The quantity of a radioactive substance decays according to the function Q (t) = 100e -1/4. where t represents time in years
The given function represents the decay of a radioactive substance over time. The equation Q(t) = 100e^(-1/4t) represents the quantity of the substance at time t in years.
In the function, e is the mathematical constant known as Euler's number, which is approximately equal to 2.718. The negative sign indicates a decay process, as the quantity of the substance decreases over time.
The decay constant is represented by -1/4. This value determines the rate at which the radioactive substance decays. A higher absolute value of the decay constant means a faster rate of decay.

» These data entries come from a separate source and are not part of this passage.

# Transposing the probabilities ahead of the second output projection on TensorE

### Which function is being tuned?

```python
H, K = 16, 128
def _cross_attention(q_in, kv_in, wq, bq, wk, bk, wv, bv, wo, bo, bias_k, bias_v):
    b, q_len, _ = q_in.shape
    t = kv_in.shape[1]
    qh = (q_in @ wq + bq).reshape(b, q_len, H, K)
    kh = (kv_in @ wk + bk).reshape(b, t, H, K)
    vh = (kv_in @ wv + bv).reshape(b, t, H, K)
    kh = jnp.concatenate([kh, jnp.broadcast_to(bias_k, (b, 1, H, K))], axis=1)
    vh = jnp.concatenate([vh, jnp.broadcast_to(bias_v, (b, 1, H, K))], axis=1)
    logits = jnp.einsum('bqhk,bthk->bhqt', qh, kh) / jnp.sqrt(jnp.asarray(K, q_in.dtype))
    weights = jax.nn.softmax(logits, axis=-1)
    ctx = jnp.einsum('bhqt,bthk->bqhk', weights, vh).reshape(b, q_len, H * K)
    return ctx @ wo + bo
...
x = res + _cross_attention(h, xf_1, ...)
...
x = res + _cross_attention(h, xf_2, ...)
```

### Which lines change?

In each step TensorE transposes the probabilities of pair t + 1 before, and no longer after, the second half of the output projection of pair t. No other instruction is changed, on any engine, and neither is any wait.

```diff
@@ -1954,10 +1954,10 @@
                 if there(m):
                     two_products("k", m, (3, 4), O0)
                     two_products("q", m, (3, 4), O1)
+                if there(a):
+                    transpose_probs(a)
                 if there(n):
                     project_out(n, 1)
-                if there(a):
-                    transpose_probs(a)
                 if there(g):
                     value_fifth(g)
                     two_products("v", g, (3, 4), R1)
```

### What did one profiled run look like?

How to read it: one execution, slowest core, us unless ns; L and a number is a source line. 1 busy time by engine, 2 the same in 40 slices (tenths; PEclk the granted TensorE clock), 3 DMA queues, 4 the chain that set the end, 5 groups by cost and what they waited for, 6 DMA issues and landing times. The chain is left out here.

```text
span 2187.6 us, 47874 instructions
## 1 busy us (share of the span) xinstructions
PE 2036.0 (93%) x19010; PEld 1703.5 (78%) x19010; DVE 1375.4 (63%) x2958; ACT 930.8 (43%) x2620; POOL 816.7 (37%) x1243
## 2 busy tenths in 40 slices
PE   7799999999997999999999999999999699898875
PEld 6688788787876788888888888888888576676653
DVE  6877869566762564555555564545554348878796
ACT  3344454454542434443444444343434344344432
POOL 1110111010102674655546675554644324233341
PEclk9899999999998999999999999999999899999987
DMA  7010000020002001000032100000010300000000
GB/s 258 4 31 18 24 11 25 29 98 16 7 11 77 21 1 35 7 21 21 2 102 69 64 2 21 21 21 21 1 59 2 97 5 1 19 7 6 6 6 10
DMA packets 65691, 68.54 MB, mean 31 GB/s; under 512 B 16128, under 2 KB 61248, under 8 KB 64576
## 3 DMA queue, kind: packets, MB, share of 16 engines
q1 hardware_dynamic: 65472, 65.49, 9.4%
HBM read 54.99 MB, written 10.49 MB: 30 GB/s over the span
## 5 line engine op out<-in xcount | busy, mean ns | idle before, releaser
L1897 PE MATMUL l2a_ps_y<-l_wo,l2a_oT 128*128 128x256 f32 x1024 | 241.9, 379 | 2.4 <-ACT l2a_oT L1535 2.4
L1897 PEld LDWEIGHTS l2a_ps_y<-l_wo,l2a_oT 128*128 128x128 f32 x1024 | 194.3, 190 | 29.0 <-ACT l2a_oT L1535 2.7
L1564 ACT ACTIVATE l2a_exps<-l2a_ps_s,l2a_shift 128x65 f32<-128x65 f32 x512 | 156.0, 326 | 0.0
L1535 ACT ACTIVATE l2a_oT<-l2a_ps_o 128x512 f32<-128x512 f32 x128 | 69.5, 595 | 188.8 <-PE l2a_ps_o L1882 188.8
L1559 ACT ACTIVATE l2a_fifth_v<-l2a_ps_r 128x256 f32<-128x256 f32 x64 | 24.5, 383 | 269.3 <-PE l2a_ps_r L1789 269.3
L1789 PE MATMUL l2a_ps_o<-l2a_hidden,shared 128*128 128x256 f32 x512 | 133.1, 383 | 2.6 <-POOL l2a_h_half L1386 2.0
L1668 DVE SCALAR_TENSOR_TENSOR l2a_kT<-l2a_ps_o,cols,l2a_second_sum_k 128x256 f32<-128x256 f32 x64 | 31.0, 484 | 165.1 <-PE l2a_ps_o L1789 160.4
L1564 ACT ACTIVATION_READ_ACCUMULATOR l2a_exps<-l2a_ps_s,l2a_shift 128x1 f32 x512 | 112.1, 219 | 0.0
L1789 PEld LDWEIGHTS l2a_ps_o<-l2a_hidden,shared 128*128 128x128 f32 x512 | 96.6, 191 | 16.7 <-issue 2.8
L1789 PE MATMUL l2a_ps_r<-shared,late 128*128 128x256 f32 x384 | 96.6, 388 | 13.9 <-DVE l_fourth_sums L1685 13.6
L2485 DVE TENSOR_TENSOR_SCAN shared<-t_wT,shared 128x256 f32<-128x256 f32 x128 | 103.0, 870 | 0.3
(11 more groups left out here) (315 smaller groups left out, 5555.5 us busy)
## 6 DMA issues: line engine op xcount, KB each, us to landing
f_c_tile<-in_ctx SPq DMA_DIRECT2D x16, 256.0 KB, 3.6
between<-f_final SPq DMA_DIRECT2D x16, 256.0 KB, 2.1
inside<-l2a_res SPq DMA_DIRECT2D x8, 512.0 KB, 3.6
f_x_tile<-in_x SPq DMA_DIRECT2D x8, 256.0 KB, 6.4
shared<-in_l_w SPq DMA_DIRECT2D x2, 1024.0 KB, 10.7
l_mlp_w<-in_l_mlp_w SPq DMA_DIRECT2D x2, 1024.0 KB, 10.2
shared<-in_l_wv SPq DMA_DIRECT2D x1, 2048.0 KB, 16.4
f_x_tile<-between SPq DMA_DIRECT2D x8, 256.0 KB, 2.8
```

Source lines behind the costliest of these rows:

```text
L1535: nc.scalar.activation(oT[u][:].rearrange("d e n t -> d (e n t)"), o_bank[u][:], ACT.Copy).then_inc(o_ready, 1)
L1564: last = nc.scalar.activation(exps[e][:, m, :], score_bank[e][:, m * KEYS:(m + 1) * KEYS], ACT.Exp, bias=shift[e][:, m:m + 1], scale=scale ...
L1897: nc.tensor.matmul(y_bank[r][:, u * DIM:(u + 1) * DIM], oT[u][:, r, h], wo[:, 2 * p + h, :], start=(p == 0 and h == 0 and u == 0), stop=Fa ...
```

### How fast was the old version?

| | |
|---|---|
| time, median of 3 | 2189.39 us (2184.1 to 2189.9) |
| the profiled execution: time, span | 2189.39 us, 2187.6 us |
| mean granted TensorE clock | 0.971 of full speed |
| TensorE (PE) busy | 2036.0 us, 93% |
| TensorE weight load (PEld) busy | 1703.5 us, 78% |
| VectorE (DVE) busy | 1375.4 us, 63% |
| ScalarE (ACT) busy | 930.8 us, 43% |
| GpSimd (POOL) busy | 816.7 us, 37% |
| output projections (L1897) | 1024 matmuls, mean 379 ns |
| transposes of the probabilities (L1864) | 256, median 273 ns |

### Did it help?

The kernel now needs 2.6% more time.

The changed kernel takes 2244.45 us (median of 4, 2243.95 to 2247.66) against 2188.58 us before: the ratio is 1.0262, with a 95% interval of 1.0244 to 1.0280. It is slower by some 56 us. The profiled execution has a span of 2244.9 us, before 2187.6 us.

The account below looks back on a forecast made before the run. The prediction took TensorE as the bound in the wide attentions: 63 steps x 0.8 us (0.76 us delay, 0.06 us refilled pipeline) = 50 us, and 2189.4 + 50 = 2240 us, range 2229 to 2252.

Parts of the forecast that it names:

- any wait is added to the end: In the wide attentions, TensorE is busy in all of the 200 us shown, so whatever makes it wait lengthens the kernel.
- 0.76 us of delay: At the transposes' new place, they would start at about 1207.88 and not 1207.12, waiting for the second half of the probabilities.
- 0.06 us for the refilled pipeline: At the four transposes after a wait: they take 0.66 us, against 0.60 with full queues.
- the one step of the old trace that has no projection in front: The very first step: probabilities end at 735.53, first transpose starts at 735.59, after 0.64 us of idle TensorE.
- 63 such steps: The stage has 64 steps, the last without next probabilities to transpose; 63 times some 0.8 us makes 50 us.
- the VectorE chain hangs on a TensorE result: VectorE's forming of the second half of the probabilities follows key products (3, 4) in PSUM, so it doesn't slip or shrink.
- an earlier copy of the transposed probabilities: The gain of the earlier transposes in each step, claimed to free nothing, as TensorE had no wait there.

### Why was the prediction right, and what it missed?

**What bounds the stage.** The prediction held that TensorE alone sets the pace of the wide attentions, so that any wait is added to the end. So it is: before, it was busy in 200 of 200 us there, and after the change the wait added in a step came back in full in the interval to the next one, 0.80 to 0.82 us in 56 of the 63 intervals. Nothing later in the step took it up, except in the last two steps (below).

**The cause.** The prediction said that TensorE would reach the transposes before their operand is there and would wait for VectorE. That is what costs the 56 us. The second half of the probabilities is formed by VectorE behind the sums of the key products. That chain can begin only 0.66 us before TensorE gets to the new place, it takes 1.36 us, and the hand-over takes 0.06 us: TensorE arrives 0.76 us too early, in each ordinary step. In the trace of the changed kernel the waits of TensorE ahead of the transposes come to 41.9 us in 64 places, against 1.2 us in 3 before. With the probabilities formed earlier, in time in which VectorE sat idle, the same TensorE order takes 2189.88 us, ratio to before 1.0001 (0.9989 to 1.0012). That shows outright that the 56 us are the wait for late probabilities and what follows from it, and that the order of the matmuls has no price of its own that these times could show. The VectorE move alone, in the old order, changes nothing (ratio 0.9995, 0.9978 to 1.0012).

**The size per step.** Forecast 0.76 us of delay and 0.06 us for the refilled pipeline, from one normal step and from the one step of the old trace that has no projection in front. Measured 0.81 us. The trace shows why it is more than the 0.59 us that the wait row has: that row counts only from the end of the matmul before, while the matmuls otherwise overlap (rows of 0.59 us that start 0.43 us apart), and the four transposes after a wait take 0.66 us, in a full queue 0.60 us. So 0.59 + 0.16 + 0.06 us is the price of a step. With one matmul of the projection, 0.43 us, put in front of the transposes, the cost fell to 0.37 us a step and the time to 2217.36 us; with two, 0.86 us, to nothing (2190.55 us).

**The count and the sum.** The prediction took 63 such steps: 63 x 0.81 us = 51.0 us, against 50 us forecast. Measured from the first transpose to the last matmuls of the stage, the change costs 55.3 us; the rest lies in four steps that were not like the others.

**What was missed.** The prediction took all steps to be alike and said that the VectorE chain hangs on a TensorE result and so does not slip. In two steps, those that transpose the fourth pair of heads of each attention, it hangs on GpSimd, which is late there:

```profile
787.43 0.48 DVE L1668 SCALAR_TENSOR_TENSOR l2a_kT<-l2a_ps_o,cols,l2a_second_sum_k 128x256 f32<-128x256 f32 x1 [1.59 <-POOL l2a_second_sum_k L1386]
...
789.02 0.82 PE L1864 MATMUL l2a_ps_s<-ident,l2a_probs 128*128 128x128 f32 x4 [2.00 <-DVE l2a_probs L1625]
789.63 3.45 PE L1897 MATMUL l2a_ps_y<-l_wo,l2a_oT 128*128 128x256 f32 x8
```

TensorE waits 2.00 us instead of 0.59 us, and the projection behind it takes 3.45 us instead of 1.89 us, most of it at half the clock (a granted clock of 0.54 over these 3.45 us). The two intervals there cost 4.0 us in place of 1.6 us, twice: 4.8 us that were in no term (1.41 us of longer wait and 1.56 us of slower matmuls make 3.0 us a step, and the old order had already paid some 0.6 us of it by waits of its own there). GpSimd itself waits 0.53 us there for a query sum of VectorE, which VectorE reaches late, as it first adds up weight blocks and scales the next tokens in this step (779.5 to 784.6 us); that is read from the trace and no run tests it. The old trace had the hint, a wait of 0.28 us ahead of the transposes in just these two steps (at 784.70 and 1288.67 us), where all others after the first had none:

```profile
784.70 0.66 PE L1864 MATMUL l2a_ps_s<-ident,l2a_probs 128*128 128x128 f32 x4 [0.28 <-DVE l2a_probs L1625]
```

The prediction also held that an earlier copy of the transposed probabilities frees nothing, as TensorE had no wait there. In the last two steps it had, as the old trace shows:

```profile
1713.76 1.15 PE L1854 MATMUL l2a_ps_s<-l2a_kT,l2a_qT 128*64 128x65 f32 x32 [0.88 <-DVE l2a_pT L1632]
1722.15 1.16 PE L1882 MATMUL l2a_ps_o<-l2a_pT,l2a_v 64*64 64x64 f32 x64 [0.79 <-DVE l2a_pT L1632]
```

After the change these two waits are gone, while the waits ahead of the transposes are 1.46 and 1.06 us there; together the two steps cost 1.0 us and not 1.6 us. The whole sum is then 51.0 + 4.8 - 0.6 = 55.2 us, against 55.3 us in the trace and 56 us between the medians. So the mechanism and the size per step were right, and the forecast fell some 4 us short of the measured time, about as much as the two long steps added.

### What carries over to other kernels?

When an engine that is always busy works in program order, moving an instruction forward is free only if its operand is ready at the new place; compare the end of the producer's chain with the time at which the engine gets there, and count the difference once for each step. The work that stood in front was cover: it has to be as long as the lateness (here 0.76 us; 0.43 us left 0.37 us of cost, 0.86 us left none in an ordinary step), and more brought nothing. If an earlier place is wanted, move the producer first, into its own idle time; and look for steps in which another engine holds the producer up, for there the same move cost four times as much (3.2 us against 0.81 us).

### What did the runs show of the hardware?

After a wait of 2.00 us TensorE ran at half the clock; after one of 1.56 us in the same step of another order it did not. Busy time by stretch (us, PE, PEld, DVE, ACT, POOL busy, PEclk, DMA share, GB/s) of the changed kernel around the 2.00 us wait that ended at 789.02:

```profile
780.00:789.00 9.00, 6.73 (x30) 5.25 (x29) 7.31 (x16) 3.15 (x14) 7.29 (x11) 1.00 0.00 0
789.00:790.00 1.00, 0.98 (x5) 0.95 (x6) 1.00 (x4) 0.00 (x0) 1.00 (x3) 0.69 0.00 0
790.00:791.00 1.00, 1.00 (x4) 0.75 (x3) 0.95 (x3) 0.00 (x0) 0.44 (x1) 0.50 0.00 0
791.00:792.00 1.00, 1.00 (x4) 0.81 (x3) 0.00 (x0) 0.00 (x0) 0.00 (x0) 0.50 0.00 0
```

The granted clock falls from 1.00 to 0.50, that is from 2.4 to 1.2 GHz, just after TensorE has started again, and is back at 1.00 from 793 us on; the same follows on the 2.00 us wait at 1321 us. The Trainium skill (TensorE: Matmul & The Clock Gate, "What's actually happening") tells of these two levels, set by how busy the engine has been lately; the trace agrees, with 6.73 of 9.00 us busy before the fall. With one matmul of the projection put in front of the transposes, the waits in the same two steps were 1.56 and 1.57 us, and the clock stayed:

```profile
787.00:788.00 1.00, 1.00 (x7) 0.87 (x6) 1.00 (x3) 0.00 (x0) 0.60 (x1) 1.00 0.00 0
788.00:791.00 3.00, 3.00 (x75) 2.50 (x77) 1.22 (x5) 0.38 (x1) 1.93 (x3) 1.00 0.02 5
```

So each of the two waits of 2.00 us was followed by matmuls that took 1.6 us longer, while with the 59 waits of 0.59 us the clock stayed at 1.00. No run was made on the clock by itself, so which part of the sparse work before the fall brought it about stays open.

To find the quantity of the substance at a specific time, substitute the desired value for t in the function Q(t). For example, to find the quantity after 2 years, substitute t = 2:
Q(2) = 100e^(-1/4 * 2)
= 100e^(-1/2)
≈ 100(0.6065)
≈ 60.65
Therefore, the quantity of the radioactive substance after 2 years would be approximately 60.65 units.
To find out how the quantity of a radioactive substance decays over time, we can use the given function:
Q(t) = 100e^(-1/4t)
In this function, Q(t) represents the quantity of the substance at a given time t, and e is the mathematical constant approximately equal to 2.71828, known as Euler's number.

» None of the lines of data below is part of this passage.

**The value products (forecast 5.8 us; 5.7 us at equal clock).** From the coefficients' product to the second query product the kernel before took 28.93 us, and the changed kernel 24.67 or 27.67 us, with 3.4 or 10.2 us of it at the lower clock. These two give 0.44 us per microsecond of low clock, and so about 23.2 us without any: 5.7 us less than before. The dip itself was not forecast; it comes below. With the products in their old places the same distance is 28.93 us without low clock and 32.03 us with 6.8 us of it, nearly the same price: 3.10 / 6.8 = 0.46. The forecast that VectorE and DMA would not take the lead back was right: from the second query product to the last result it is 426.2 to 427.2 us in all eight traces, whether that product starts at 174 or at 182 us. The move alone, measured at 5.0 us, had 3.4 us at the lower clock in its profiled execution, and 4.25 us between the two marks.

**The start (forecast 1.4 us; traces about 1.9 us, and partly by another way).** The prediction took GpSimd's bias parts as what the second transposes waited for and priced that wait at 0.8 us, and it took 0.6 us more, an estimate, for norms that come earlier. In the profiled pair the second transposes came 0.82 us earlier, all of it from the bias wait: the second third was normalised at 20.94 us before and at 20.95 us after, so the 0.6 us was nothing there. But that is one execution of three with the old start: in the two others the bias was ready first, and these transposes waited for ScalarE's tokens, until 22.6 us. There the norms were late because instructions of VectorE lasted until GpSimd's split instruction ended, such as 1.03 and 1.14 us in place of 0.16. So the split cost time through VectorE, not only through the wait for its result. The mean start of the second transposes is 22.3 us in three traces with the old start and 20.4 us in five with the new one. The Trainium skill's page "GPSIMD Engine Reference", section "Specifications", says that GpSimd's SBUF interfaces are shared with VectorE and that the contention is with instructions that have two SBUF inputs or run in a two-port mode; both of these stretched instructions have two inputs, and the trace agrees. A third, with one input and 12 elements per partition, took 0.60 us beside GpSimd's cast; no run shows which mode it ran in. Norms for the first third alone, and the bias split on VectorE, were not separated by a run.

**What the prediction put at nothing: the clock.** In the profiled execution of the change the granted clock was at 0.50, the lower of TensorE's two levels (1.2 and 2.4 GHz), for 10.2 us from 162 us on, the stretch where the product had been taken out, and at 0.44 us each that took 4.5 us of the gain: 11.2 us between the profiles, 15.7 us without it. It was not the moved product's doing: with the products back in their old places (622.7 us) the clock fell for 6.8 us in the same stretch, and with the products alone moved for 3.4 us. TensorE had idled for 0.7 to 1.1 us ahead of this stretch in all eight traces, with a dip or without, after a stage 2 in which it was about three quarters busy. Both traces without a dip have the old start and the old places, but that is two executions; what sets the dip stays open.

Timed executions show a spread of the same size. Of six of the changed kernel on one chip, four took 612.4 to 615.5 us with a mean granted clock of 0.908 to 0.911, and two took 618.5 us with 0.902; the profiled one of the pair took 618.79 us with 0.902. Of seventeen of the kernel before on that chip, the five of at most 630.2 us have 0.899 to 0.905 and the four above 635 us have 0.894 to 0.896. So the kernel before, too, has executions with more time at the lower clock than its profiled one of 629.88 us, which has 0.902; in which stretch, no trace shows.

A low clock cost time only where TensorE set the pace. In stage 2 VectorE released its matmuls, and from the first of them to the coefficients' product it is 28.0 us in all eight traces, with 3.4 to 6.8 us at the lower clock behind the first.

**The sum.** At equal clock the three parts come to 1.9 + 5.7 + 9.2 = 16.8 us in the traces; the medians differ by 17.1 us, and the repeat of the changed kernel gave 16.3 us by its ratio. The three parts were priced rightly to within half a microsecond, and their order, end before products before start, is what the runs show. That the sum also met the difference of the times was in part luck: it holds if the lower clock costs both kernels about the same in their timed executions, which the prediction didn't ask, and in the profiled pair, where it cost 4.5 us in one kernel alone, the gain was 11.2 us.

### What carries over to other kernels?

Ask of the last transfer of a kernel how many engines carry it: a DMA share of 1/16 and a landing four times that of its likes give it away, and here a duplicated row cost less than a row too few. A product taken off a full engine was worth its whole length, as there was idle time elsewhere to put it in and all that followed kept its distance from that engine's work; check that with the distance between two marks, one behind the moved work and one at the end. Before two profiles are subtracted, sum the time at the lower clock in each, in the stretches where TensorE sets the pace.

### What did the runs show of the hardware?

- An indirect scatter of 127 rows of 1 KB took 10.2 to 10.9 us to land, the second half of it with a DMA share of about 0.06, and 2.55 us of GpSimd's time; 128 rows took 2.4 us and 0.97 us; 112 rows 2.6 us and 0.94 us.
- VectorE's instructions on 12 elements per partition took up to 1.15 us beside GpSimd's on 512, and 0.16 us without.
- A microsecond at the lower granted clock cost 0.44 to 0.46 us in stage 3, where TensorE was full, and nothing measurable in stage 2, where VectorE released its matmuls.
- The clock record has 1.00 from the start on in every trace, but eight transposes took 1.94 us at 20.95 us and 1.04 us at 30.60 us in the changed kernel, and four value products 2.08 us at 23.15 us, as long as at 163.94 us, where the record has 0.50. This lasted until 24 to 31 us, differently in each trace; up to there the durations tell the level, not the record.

To evaluate this function for a specific time t, follow these steps:
1. Replace the variable t with the given time value.
For example, if we want to find the quantity at t = 5 years, substitute t = 5 into the equation:
Q(5) = 100e^(-1/4 * 5)
2. Simplify the expression inside the parentheses (if needed).
In this case, -1/4 * 5 = -5/4.
Q(5) = 100e^(-5/4)
3. Evaluate the exponential term using a calculator or software that supports the exponential function.
Calculate e^(-5/4), which means raising Euler's number to the power of -5/4:
e^(-5/4) ≈ 0.23254 (rounded to five decimal places)
4. Multiply the result from step 3 by 100 to obtain the quantity at the given time.
Multiply 0.23254 by 100:
Q(5) ≈ 23.254
Therefore, at t = 5 years, the quantity of the radioactive substance is approximately 23.254 units.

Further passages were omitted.